A na zakończenie mam taką propozycję do głównych animatorów tej akcji: zobowiązuję się wygospodarować odpowiednia ilość miejsca w „Świecie Motocykli”, a Państwo (Ten Jego Organ) umieszczą w nim stosowne wyjaśnienie, przeprosiny, czy cokolwiek, co w jakimś stopniu będzie satysfakcjonującym zadośćuczynieniem dla motocyklistów. Albo powodowani poczuciem winy zapłacicie pełną stawkę, jak za reklamę, a moje wydawnictwo przekaże te pieniądze na rehabilitację jakiegoś „warzywa” poszkodowanego przez samochód.

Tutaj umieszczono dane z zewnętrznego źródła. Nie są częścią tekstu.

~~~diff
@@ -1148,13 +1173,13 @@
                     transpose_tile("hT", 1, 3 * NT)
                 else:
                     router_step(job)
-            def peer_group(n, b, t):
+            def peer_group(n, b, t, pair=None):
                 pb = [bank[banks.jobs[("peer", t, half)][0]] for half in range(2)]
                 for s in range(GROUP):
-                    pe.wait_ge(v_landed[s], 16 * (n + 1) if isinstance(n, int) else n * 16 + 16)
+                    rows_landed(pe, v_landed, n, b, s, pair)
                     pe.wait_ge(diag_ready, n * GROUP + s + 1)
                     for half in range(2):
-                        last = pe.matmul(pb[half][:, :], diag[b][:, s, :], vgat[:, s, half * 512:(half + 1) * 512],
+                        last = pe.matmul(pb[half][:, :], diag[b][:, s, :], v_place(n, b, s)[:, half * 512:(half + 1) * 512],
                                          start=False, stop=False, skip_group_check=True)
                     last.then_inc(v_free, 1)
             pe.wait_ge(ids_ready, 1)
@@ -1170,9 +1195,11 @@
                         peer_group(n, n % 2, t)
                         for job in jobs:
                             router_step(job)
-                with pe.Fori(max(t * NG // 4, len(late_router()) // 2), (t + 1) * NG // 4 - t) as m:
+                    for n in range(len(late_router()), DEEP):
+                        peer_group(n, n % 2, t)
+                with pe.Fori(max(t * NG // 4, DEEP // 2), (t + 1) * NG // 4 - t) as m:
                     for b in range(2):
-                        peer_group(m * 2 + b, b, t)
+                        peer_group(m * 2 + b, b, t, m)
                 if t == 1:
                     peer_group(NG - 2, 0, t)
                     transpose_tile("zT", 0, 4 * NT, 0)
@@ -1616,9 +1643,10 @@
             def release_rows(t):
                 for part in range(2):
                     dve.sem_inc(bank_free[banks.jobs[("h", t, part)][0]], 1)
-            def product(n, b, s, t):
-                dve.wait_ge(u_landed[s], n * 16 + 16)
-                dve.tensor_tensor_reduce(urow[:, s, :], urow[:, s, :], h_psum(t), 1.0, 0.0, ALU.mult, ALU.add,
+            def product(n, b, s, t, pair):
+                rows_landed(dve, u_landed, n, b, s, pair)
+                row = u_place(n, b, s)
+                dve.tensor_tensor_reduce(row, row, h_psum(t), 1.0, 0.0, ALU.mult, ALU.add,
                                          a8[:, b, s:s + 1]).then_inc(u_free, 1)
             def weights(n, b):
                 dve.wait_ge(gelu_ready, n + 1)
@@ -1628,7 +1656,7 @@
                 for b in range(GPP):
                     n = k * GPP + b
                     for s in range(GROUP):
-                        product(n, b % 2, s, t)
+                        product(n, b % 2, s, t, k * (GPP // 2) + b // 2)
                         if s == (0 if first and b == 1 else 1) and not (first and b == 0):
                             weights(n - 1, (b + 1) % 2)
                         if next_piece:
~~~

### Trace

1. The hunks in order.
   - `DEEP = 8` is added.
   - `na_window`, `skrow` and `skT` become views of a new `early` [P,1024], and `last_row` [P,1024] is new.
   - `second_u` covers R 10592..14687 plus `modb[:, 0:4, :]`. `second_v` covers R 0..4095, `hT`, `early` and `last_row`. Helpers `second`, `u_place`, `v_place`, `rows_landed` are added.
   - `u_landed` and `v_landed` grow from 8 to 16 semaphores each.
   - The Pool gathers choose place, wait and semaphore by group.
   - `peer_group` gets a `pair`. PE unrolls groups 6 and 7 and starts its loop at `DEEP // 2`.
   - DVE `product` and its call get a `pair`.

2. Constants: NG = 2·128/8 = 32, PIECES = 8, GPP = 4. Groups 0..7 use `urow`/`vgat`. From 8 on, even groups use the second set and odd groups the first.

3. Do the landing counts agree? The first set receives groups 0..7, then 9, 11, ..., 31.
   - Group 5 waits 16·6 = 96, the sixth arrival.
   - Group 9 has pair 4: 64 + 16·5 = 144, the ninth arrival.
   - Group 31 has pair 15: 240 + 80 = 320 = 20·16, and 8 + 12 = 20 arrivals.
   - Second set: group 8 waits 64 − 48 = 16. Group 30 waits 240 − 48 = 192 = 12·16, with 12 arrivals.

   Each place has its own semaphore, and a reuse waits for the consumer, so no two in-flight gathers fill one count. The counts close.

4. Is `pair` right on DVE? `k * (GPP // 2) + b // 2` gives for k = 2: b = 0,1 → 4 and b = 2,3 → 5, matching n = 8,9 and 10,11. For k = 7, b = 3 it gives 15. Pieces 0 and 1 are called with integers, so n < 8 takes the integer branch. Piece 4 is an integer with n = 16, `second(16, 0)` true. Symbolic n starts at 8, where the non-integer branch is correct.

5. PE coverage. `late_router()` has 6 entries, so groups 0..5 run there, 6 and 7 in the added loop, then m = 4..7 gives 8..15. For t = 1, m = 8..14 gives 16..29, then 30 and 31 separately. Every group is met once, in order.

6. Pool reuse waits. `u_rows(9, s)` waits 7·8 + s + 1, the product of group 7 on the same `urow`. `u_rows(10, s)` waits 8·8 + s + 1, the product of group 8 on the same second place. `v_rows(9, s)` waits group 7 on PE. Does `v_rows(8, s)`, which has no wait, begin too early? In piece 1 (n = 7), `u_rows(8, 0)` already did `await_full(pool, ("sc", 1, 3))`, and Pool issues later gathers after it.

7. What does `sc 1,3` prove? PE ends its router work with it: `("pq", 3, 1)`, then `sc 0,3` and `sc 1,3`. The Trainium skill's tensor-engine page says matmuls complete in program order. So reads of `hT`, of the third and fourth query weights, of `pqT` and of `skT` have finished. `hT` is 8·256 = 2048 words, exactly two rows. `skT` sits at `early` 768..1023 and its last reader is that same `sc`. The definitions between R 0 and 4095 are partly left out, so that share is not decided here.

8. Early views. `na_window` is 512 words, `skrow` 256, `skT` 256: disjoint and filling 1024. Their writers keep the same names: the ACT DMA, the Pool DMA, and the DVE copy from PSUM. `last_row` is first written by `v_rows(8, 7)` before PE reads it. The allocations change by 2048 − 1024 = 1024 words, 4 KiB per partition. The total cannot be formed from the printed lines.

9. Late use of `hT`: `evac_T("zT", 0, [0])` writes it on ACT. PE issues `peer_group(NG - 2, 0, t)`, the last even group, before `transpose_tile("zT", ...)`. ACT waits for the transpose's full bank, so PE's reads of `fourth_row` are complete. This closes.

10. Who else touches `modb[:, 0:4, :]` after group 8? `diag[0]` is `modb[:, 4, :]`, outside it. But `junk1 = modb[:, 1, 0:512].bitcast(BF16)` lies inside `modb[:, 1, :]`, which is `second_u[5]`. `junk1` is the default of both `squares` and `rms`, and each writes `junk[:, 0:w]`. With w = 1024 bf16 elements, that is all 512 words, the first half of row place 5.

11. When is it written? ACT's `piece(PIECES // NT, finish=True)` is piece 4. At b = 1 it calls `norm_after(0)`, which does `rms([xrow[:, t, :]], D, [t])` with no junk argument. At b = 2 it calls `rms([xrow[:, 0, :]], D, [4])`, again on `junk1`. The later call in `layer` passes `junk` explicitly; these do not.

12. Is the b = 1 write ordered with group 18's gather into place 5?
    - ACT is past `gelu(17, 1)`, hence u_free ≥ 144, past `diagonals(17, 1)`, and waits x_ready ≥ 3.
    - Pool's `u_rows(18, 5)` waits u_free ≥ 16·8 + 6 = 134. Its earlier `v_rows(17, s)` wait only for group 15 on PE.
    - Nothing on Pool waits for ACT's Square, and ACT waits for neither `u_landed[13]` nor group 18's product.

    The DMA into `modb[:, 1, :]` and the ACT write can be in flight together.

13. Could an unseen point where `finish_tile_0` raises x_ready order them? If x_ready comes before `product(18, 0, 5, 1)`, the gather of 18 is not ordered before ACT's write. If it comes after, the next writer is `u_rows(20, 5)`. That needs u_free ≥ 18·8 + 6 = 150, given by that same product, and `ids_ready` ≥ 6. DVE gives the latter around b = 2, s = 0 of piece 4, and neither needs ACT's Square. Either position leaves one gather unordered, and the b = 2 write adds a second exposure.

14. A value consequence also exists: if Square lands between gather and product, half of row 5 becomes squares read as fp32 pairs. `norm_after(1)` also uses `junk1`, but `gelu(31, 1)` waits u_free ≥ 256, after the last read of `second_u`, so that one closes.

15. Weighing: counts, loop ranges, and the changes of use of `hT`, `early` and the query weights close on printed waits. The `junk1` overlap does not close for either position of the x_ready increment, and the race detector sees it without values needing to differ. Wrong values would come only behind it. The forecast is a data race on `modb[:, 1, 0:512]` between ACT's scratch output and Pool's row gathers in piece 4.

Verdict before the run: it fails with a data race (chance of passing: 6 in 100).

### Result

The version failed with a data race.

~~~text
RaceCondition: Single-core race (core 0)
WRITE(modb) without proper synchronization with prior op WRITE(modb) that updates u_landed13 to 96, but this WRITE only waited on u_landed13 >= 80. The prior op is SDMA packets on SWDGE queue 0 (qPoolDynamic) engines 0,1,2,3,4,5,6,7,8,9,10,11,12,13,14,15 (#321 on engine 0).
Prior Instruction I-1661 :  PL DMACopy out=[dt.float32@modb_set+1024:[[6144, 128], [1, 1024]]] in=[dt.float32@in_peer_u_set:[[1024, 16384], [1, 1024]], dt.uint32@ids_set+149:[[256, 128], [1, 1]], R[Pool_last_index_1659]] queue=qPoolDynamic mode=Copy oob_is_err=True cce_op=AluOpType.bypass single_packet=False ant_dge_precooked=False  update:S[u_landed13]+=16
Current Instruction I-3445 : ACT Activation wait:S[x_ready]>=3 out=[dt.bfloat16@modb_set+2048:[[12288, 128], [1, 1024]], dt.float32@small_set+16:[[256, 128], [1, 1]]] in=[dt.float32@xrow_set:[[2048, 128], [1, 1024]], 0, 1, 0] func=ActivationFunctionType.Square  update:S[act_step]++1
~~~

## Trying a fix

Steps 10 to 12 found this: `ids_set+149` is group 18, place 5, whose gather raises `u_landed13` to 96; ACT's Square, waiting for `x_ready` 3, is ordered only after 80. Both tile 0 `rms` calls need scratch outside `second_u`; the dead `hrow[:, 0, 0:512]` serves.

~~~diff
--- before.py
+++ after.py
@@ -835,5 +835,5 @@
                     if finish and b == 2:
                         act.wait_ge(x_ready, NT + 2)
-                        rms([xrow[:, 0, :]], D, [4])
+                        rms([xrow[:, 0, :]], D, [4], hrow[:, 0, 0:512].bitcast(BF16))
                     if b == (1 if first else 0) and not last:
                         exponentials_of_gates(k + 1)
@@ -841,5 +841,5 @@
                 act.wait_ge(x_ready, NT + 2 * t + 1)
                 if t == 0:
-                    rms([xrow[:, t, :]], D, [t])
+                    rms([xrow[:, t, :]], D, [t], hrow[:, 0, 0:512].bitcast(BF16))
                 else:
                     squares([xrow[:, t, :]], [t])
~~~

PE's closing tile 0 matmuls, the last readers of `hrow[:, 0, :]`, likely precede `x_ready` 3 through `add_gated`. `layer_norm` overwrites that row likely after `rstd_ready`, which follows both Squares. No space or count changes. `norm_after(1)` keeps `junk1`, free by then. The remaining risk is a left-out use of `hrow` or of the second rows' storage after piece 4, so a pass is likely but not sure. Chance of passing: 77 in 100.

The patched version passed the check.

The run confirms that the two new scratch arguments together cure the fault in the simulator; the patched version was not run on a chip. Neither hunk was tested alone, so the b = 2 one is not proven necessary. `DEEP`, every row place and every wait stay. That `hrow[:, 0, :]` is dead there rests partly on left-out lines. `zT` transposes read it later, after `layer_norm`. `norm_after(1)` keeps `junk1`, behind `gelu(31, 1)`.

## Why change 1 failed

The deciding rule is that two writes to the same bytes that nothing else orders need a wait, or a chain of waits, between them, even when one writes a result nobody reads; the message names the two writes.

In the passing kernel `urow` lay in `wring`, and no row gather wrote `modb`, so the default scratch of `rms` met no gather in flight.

Pisząc końcowe zdania niniejszego felietonu, dotarła do mnie wiadomość o śmierci policjanta – motocyklisty z CSP w Legionowie w wypadku drogowym i już mi się więcej nie chce rozwijać tematu. Życie samo dopisało komentarz. Mam jednak nadzieję, że ta całkowicie nietrafiona kampania szybko zostanie wycofana z obiegu publicznego.